#### Available records ####
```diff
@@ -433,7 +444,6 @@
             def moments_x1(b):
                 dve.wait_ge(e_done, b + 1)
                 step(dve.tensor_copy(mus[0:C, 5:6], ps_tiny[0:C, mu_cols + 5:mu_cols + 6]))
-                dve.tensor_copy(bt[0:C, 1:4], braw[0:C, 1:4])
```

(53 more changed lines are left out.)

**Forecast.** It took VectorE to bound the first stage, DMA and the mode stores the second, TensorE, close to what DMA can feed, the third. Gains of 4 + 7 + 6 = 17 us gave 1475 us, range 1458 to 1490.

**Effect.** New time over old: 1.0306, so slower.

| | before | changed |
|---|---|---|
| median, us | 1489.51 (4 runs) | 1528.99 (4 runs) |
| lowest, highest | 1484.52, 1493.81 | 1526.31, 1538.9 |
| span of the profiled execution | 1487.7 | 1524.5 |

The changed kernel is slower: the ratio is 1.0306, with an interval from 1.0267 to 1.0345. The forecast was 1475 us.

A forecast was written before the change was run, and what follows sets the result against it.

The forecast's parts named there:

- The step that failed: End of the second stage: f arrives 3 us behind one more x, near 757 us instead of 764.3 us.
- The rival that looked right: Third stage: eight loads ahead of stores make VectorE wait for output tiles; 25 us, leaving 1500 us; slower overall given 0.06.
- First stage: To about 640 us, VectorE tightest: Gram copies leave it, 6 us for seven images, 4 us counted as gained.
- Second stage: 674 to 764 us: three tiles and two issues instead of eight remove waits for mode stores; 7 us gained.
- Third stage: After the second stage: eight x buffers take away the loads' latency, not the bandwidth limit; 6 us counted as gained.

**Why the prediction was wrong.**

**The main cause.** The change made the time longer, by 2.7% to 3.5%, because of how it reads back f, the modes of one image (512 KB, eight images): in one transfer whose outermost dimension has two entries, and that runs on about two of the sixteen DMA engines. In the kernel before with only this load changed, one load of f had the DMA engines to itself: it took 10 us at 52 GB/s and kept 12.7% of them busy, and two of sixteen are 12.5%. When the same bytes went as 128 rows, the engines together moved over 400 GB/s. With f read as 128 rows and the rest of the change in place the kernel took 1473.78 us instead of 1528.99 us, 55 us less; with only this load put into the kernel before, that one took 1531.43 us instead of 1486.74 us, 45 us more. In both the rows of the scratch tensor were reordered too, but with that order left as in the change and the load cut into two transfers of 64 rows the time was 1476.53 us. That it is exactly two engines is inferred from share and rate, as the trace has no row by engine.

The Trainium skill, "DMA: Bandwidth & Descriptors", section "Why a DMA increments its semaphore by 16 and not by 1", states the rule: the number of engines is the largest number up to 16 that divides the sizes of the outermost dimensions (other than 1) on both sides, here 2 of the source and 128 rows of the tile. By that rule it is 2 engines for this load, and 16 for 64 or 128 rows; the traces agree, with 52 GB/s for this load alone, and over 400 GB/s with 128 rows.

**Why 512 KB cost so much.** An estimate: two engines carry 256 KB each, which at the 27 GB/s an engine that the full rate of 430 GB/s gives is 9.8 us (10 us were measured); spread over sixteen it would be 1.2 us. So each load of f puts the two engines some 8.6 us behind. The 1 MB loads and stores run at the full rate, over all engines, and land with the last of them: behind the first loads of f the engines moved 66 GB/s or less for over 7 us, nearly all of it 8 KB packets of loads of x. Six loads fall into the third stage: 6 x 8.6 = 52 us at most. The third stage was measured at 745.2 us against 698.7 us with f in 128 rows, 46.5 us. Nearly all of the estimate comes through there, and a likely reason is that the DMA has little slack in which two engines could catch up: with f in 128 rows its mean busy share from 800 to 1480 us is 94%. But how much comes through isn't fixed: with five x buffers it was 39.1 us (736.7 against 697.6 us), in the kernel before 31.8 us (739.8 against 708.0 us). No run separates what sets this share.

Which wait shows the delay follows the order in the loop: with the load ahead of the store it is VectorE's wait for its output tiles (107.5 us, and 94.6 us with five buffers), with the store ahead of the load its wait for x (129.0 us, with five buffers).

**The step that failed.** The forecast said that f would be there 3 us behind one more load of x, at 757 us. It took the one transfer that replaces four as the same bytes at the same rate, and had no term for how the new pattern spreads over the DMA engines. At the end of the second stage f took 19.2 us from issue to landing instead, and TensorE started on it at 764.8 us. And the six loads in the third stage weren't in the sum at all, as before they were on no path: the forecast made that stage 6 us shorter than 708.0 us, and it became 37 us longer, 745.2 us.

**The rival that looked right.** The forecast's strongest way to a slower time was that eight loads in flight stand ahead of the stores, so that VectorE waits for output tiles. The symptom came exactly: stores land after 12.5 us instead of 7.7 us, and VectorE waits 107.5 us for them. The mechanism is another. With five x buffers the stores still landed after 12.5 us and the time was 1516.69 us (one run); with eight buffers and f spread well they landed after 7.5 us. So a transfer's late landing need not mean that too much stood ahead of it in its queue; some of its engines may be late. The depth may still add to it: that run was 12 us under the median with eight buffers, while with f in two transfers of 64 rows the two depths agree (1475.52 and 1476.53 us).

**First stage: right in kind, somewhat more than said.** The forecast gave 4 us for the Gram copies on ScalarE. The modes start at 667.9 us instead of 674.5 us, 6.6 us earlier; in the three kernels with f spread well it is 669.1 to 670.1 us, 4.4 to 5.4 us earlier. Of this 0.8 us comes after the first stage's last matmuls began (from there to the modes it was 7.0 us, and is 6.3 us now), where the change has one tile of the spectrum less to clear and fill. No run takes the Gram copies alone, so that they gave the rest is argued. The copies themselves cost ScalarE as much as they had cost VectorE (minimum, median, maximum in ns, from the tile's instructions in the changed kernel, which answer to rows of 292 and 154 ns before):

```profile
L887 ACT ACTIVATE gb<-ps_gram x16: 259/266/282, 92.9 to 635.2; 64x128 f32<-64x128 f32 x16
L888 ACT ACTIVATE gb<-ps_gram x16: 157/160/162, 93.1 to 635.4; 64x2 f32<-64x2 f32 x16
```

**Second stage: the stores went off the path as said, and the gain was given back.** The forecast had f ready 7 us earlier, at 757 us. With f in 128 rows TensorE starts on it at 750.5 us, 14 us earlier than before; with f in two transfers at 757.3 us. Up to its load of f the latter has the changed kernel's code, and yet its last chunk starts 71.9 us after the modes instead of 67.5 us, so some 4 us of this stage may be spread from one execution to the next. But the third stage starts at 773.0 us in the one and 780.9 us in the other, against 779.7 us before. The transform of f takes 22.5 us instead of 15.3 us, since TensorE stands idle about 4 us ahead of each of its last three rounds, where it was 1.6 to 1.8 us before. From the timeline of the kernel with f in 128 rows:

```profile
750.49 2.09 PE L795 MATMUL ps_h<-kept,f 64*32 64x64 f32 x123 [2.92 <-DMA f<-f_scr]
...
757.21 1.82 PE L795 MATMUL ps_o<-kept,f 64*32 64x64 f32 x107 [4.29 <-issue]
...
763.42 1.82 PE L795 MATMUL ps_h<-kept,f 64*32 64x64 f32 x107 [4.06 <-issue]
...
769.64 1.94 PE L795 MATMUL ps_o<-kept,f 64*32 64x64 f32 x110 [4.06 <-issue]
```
####
Exercise description:
Retype the records above exactly, from their first line through the line that contains "The changed kernel is", and stop there.

Worked solution:
```diff
@@ -433,7 +444,6 @@
             def moments_x1(b):
                 dve.wait_ge(e_done, b + 1)
                 step(dve.tensor_copy(mus[0:C, 5:6], ps_tiny[0:C, mu_cols + 5:mu_cols + 6]))
-                dve.tensor_copy(bt[0:C, 1:4], braw[0:C, 1:4])
```

(53 more changed lines are left out.)

**Forecast.** It took VectorE to bound the first stage, DMA and the mode stores the second, TensorE, close to what DMA can feed, the third. Gains of 4 + 7 + 6 = 17 us gave 1475 us, range 1458 to 1490.

**Effect.** New time over old: 1.0306, so slower.

| | before | changed |
|---|---|---|
| median, us | 1489.51 (4 runs) | 1528.99 (4 runs) |
| lowest, highest | 1484.52, 1493.81 | 1526.31, 1538.9 |
| span of the profiled execution | 1487.7 | 1524.5 |

The changed kernel is slower: the ratio is 1.0306, with an interval from 1.0267 to 1.0345. The forecast was 1475 us.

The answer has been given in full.